Ud 4:9 Upasena Vaṅgantaputta (Upasena Vaṅgantaputta Sutta )

I have heard that on one occasion the Blessed One was staying near Rājagaha at the Bamboo Forest, the Squirrels’ Sanctuary. And on that occasion, when Ven. Upasena Vaṅgantaputta was alone in seclusion, this line of thinking appeared to his awareness: “What a gain, what a true gain it is for me that my teacher is the Blessed One, worthy and fully self-awakened; that I have gone forth from home to the homeless life in a well-taught Dhamma & Vinaya; that my companions in the holy life are virtuous and endowed with admirable qualities; that I have achieved culmination in terms of the precepts; that my mind is unified and well-concentrated; that I am an arahant, with effluents ended; that I have great power & great might.
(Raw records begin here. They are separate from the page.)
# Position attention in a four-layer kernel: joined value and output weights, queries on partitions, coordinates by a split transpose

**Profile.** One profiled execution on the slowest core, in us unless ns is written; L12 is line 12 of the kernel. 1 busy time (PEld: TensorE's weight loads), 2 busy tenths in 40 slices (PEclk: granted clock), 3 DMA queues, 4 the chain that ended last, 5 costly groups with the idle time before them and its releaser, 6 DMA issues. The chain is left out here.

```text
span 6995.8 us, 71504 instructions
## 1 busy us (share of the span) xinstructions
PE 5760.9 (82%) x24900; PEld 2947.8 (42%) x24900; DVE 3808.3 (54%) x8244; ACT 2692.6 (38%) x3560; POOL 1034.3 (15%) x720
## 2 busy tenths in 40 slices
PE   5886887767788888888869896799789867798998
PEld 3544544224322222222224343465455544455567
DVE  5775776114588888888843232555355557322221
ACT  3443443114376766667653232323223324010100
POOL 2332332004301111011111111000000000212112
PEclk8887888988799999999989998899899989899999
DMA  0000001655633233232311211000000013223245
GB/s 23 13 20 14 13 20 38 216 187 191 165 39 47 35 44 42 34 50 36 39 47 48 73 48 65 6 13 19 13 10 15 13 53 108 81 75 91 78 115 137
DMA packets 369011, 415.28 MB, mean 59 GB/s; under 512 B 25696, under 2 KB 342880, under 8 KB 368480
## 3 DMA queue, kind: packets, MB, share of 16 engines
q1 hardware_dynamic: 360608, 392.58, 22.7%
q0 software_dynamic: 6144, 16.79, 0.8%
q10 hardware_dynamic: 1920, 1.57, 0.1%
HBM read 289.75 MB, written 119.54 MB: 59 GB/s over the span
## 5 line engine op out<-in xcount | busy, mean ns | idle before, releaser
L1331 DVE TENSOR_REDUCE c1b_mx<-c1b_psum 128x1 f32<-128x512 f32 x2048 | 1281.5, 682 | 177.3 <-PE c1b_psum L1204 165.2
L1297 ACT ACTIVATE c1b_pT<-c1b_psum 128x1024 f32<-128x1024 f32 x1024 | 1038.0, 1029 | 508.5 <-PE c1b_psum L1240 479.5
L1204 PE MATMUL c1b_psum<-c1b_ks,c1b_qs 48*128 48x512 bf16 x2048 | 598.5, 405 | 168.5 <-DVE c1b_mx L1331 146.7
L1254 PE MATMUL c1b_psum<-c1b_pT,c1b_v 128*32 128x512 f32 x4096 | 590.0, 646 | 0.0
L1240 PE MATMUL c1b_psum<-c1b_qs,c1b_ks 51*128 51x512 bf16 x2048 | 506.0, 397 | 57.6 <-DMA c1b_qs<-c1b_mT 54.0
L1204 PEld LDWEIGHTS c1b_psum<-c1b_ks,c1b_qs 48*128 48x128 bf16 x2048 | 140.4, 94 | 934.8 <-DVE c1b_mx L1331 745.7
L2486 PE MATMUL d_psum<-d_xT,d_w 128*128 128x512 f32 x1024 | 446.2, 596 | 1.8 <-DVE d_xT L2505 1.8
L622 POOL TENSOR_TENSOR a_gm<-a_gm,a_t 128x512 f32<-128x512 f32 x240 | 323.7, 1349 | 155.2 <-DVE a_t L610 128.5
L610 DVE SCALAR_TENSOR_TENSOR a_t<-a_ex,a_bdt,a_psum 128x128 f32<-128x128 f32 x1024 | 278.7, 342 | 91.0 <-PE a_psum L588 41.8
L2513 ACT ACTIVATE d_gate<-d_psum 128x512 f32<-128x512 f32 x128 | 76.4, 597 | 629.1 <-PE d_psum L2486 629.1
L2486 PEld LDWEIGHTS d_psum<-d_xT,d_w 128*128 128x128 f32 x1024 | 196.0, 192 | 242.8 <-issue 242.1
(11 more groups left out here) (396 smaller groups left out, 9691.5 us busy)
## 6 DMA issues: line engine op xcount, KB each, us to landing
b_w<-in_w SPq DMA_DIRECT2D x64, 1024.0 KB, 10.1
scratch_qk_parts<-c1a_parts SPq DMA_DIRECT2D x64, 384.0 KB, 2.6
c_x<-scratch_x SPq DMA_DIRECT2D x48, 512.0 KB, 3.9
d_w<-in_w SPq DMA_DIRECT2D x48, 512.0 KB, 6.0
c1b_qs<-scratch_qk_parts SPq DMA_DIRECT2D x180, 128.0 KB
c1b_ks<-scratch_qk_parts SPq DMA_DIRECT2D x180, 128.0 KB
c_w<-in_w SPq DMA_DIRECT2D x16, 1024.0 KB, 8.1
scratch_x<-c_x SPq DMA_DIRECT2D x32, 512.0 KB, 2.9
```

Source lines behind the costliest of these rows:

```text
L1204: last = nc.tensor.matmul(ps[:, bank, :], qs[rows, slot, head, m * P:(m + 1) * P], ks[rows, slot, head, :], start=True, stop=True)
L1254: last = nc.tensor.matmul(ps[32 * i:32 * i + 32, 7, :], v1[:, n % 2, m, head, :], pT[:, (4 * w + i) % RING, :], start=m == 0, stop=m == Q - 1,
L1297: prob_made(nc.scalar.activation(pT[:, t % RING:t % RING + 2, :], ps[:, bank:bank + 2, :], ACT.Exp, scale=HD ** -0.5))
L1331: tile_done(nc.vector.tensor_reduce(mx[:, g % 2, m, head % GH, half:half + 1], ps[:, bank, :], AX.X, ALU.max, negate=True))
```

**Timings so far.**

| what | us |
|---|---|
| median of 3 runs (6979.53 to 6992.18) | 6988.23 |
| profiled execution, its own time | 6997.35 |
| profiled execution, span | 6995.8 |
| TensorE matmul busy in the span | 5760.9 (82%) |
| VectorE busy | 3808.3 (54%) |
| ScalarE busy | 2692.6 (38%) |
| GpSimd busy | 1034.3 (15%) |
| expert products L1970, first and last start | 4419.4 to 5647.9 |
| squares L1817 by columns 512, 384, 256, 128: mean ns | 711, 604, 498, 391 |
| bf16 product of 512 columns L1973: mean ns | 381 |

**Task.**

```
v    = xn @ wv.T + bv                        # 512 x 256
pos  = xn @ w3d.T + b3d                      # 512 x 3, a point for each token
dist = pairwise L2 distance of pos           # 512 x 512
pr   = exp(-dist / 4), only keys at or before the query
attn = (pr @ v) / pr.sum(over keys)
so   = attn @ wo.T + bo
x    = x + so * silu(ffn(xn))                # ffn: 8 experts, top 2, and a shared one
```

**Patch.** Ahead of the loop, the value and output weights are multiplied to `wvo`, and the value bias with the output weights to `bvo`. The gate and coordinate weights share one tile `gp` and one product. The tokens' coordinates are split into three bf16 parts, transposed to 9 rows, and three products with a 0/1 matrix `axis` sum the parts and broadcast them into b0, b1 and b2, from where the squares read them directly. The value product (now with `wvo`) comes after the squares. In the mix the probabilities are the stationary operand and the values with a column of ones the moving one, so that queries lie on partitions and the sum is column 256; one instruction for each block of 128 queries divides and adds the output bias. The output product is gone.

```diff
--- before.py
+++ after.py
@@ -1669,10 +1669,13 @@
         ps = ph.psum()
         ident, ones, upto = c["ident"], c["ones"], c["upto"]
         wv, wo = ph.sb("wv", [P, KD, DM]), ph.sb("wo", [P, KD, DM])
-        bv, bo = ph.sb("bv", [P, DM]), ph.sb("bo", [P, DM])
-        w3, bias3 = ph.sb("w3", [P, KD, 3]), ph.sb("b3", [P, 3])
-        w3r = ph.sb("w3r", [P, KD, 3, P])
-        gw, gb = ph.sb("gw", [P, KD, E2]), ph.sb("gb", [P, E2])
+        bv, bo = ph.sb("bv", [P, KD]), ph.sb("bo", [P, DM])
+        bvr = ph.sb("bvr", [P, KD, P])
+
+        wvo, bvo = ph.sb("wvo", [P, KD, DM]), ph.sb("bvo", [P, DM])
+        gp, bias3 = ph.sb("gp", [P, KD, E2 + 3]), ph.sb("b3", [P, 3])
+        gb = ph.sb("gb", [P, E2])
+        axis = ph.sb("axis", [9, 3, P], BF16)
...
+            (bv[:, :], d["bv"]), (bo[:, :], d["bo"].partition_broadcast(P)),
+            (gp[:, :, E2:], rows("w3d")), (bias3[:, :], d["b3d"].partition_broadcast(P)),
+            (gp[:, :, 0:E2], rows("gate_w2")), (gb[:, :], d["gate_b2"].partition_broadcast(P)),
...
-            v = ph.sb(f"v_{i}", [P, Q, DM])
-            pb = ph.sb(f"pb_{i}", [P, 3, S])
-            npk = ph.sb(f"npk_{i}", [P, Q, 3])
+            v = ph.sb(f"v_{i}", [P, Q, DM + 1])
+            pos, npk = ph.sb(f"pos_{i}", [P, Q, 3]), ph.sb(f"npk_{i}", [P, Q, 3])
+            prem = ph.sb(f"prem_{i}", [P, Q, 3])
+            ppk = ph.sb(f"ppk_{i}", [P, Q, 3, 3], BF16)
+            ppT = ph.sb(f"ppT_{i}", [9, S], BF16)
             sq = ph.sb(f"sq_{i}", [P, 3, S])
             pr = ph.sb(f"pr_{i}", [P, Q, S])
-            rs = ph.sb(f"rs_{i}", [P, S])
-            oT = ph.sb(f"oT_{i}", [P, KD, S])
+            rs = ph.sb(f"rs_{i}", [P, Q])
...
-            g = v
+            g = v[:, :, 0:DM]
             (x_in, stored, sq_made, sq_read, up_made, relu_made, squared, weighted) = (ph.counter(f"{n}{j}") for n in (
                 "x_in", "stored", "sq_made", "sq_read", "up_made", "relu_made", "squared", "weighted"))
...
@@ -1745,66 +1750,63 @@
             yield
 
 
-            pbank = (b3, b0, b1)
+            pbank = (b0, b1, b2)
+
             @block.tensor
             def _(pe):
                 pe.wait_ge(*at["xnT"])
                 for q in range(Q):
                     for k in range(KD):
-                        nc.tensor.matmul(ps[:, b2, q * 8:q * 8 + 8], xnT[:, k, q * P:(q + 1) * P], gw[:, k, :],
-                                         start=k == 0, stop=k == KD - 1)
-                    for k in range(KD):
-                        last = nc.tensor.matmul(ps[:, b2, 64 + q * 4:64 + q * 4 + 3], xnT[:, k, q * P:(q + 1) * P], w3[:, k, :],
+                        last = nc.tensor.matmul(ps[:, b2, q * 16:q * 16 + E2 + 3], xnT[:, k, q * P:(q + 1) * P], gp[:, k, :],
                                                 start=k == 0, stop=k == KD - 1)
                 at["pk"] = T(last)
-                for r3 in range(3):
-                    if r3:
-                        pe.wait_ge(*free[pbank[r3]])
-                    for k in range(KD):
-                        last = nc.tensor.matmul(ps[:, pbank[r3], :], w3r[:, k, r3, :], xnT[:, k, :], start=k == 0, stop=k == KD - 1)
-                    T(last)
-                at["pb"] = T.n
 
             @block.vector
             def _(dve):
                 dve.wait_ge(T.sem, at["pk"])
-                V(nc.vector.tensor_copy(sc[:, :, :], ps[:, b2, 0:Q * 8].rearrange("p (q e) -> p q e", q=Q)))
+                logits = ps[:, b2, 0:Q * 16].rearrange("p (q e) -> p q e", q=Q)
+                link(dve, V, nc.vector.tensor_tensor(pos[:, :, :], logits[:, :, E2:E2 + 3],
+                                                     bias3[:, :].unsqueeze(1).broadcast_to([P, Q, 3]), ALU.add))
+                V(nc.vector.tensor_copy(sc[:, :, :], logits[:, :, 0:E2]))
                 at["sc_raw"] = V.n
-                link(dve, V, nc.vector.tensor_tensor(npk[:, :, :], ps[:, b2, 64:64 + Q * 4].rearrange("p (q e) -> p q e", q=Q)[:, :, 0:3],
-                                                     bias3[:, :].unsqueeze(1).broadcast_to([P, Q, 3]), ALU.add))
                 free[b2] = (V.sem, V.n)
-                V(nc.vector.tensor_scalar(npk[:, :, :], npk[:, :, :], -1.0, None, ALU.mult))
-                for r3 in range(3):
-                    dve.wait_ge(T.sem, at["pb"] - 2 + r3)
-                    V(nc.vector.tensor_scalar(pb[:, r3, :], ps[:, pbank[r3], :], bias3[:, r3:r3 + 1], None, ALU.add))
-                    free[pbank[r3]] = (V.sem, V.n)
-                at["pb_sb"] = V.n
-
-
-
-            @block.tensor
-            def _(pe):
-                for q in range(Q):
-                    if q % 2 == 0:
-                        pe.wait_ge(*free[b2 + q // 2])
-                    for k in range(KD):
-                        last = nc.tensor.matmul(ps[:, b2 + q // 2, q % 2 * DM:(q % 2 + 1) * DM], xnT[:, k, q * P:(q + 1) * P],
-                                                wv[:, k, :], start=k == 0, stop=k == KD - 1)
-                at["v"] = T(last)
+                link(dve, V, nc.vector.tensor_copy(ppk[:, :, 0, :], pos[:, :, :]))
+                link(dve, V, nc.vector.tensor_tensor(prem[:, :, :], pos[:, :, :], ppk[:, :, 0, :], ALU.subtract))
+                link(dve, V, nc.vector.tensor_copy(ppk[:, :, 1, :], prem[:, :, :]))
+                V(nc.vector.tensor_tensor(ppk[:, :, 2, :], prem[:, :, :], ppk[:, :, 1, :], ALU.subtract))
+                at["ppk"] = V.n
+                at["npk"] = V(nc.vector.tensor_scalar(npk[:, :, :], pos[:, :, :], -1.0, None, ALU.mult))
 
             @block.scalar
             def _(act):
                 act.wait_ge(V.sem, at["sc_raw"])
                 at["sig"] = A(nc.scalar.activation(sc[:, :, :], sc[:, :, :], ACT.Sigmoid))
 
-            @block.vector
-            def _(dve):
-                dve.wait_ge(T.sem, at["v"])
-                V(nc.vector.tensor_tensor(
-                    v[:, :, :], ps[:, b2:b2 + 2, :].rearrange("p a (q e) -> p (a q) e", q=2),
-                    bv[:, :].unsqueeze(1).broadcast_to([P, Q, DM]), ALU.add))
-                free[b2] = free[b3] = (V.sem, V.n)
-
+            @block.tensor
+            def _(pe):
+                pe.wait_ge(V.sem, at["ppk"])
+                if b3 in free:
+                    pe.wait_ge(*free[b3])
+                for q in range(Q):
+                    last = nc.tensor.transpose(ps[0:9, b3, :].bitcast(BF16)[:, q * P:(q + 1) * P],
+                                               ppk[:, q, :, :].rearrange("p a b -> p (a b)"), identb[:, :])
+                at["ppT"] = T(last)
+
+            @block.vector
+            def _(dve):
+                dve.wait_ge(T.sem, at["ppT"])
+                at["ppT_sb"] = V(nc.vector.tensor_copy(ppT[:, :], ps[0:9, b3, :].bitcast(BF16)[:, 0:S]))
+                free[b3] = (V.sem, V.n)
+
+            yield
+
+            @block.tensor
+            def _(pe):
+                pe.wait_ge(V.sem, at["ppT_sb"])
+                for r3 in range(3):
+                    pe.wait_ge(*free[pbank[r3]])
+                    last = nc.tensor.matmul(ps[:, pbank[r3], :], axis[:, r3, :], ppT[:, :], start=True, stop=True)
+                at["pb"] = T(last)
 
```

Fortunate has been my life; fortunate will be my death.”

Then the Blessed One, comprehending with his awareness the line of thinking that had appeared to Ven. Upasena Vaṅgantaputta’s awareness, on that occasion exclaimed:

He doesn’t regret

what life has been,

doesn’t grieve

at death,

if–enlightened1

he has seen that state.

He doesn’t grieve

in the midst of grief.

For one who has crushed

craving for becoming–

the monk of peaceful mind–

birth & the wandering on

are totally ended.

He has no further becoming.2

Notes

1. Enlightened (dhīra): Throughout this translation I have rendered buddha as “awakened,” and dhīra as “enlightened.” As Jan Gonda points out in his book, The Vision of the Vedic Poets, the word dhīra was used in Vedic and Buddhist poetry to mean a person who has the heightened powers of mental vision needed to perceive the “light” of the underlying principles of the cosmos, together with the expertise to implement those principles in the affairs of life and to reveal them to others. A person enlightened in this sense may also be awakened, but is not necessarily so.

2. This last verse is identical with a verse in Sn 3:12 (verse 746 in the PTS edition).